Each year, speakers from across the country (and globe) come to UC Santa Barbara to give talks on issues related to the Environmental Humanities. One of the goals of the EHI is, whenever possible, to film these events and archive them on this website, Vimeo, and, Youtube. In 2014-15, many of these talks are part of the IHC’s public events series, The Anthropocene: Views from the Humanities (view videos of talks).

UC Santa Barbara’s institutional commitment to environmental studies dates from 1969. After one of the worst oil spills in U.S. history, which came from a drilling platform off the Santa Barbara coast, a group of twenty-one UC Santa Barbara faculty members calling themselves the “Friends of the Human Habitat” came together and soon established what has become one of the oldest, largest, and most respected environmental studies programs in the country (more).

The Bren School of Environmental Science & Management at UC Santa Barbara is one of the most respected schools of its kind in the nation. Offering both master’s and doctorate degrees, it is among a handful of schools in the United States – and the only one in the West – that integrate science, management, law, economics, and policy as part of an interdisciplinary approach to environmental problem-solving (more).
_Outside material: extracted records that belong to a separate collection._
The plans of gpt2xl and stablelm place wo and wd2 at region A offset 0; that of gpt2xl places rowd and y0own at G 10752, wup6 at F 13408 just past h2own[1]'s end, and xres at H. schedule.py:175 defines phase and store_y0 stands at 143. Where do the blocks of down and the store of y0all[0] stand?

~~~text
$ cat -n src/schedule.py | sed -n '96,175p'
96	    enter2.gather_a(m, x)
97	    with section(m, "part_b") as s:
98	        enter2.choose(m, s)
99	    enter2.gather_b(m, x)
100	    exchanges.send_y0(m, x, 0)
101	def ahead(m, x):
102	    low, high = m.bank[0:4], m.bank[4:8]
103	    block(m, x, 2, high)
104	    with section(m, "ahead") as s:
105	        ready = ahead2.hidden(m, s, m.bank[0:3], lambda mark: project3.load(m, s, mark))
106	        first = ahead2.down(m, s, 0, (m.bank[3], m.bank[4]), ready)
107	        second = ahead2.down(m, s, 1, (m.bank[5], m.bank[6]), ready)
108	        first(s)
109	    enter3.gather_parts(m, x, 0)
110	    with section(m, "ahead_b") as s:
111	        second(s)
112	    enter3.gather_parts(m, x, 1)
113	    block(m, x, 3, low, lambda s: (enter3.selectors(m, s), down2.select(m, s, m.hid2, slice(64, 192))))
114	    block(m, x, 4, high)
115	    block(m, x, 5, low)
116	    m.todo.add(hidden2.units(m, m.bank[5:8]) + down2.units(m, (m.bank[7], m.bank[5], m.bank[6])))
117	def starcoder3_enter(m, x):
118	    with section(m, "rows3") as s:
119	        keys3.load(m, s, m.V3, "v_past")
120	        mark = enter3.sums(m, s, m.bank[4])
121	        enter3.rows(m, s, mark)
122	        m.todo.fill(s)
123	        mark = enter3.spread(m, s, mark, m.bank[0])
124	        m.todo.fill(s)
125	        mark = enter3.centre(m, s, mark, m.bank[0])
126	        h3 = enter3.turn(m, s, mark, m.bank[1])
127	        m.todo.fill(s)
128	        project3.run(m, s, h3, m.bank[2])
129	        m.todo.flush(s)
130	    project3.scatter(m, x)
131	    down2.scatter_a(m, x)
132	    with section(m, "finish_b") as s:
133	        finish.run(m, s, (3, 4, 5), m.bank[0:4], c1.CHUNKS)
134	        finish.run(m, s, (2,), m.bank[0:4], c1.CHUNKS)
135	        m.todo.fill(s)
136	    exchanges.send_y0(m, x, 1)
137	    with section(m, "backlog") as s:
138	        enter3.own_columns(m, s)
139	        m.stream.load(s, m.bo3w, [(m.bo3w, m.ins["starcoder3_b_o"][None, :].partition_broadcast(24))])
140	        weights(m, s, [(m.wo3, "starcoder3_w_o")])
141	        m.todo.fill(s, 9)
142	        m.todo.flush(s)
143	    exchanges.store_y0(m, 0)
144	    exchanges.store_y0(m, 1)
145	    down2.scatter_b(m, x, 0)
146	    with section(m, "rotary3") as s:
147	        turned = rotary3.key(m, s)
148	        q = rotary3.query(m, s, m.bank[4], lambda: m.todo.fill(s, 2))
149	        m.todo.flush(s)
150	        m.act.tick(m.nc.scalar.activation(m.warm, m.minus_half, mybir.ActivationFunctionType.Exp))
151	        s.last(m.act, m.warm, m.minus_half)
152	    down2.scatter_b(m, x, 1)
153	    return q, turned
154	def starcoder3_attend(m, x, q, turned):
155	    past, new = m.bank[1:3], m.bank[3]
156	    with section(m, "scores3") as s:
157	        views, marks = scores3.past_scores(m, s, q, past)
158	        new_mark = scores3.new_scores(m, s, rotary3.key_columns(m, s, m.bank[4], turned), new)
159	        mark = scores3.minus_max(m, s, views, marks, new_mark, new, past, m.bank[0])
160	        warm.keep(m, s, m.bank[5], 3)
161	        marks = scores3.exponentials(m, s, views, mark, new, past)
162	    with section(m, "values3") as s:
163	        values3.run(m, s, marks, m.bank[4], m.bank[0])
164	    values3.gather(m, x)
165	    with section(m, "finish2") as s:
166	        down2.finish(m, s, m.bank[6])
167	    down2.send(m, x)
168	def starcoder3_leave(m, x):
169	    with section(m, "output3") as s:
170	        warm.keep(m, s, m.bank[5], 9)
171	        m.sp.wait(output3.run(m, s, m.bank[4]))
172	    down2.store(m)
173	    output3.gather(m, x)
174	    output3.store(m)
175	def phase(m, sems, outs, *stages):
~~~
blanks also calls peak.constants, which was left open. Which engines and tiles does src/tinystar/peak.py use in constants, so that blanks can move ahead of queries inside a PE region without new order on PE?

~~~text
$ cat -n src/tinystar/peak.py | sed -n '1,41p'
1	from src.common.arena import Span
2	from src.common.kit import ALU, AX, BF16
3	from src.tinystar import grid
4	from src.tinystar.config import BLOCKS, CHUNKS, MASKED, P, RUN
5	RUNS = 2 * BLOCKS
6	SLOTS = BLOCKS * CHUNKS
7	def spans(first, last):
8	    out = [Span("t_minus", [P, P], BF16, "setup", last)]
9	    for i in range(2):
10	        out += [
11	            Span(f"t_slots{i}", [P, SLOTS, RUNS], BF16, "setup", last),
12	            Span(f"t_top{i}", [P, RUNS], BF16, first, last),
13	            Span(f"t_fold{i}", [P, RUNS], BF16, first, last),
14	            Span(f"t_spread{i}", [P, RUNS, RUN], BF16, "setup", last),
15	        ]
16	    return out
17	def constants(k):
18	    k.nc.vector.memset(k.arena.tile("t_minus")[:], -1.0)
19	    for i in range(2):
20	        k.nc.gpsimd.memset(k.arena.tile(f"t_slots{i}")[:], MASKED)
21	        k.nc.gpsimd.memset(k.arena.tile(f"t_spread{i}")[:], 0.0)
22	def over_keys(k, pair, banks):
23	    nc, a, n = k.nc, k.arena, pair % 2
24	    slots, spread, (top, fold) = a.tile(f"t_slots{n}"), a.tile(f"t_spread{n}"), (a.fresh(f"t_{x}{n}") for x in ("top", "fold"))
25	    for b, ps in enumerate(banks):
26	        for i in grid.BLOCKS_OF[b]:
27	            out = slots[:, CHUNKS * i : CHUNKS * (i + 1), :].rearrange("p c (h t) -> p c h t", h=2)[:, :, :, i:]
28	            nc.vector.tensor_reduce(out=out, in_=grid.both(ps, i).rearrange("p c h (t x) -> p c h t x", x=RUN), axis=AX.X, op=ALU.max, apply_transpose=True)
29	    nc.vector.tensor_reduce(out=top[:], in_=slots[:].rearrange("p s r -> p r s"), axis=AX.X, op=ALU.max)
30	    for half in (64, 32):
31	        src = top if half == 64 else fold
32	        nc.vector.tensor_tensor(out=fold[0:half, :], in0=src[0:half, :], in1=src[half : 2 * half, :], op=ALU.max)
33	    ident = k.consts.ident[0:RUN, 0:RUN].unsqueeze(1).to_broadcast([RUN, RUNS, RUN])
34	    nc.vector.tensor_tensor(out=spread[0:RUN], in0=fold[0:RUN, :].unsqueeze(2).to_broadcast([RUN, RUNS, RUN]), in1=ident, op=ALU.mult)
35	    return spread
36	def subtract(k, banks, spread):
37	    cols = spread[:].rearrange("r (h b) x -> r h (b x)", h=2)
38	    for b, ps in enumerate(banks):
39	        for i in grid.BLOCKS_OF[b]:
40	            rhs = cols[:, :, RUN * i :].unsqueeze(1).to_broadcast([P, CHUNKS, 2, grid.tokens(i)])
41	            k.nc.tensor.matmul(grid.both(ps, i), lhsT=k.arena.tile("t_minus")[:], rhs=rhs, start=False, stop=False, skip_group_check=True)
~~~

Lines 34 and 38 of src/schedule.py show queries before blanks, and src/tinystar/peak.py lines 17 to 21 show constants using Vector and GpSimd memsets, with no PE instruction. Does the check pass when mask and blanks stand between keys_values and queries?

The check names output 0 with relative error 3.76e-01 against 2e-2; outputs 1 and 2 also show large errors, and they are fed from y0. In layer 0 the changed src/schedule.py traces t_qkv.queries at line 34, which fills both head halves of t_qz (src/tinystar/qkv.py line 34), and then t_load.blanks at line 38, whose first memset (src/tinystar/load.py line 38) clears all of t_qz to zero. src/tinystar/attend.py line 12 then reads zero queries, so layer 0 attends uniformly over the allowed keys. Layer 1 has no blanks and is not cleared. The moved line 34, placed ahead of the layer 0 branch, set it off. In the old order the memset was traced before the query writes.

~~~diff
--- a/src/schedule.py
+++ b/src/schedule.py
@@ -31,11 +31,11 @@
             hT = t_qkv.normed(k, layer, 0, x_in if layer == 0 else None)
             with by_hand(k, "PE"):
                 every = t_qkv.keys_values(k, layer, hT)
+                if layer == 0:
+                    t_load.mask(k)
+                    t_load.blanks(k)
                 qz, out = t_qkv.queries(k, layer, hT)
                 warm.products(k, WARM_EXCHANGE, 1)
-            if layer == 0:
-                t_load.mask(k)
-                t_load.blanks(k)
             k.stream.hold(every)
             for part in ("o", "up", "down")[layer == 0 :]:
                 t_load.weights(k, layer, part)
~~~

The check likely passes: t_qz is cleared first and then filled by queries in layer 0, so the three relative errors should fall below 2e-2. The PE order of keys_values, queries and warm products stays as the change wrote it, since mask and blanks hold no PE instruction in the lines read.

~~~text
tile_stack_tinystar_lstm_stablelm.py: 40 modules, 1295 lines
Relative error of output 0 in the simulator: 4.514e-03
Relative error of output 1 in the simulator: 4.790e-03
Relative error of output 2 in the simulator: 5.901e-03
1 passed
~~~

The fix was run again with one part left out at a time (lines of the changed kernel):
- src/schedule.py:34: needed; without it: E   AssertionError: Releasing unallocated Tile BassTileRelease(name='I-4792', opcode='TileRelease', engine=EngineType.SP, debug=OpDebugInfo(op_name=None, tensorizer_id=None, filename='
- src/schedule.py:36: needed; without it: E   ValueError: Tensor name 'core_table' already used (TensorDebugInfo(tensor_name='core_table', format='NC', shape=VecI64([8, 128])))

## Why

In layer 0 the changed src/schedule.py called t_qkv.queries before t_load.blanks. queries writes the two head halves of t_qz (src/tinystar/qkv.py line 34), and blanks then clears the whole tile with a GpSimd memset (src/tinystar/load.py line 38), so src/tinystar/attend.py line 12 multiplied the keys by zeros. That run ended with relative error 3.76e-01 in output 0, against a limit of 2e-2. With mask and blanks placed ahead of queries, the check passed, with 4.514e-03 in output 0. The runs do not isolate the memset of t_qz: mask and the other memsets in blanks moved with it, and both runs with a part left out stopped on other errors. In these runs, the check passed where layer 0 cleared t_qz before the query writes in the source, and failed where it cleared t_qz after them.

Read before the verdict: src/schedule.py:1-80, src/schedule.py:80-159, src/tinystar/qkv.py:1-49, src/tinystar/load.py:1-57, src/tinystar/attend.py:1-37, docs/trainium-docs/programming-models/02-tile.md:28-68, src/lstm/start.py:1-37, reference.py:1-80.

The Interdepartmental PhD Emphasis in Environment and Society (IEES) at UCSB provides doctoral students from a range of departments an opportunity to receive training and mentorship in interdisciplinary environmental studies beyond the scope of their normal degree programs. Students that join the emphasis and complete all of the requirements receive a certificate analogous to an undergraduate minor (more).

UCSB’s Environmental Media Initiative (EMI), part of the Carsey-Wolf Center, brings together environmental scientists with film and media scholars—drawn from the humanities, arts, and social sciences—to collaborate on teaching, research, and public programming. The EMI explores all of the ways media and the environment influence, structure, and inhabit each other: the environment in media, media in the environment (more).

UCSB’s Literature and the Environment Center is a national leader in the study of  ecocriticism. What makes us unique is that, with a range of faculty members doing diverse though often interconnected research, we have seamless, strong coverage in ecocritical coursework from the early Renaissance through the 21st century.  Moreover, we explore environmental issues from British, American, and Global perspectives (more).

The Architecture & Environment emphasis allows students to explore how human beings have positioned themselves spatially in relation to the environment at various cultural and historical moments. UCSB has six architectural historians on its faculty, one of the largest concentrations in any university on the West Coast, with expertise from ancient to contemporary periods (more).

UCSB’s Interdisciplinary Humanities Center (IHC) is deeply committed to environmental issues. The IHC has recently coordinated yearlong series on Food Matters (2008-09), Oil + Water (2009-10), Geographies of Place (2010-11), and The Anthropocene: Views from the Humanities (2014-15), which together contained over 100 unique talks and events (more).

UCSB’s Blue Horizons summer program, a project of our Environmental Media Initiative, teaches students how to produce documentary films – from developing a film’s core idea and story, to thinking about its impact on its audiences, to the nuts-and-bolts of video production. After examining critical issues of our region’s oceans and seashores, students produce their own documentaries (more, including sample videos).

UCSB’s GreenScreen is a hands-on, project-based environmental media production program where students work in teams to leverage their collective production skills and environmental knowledge. The program not only increases awareness about the environment, it expands on the ways that these issues are represented and communicated (more, including sample videos).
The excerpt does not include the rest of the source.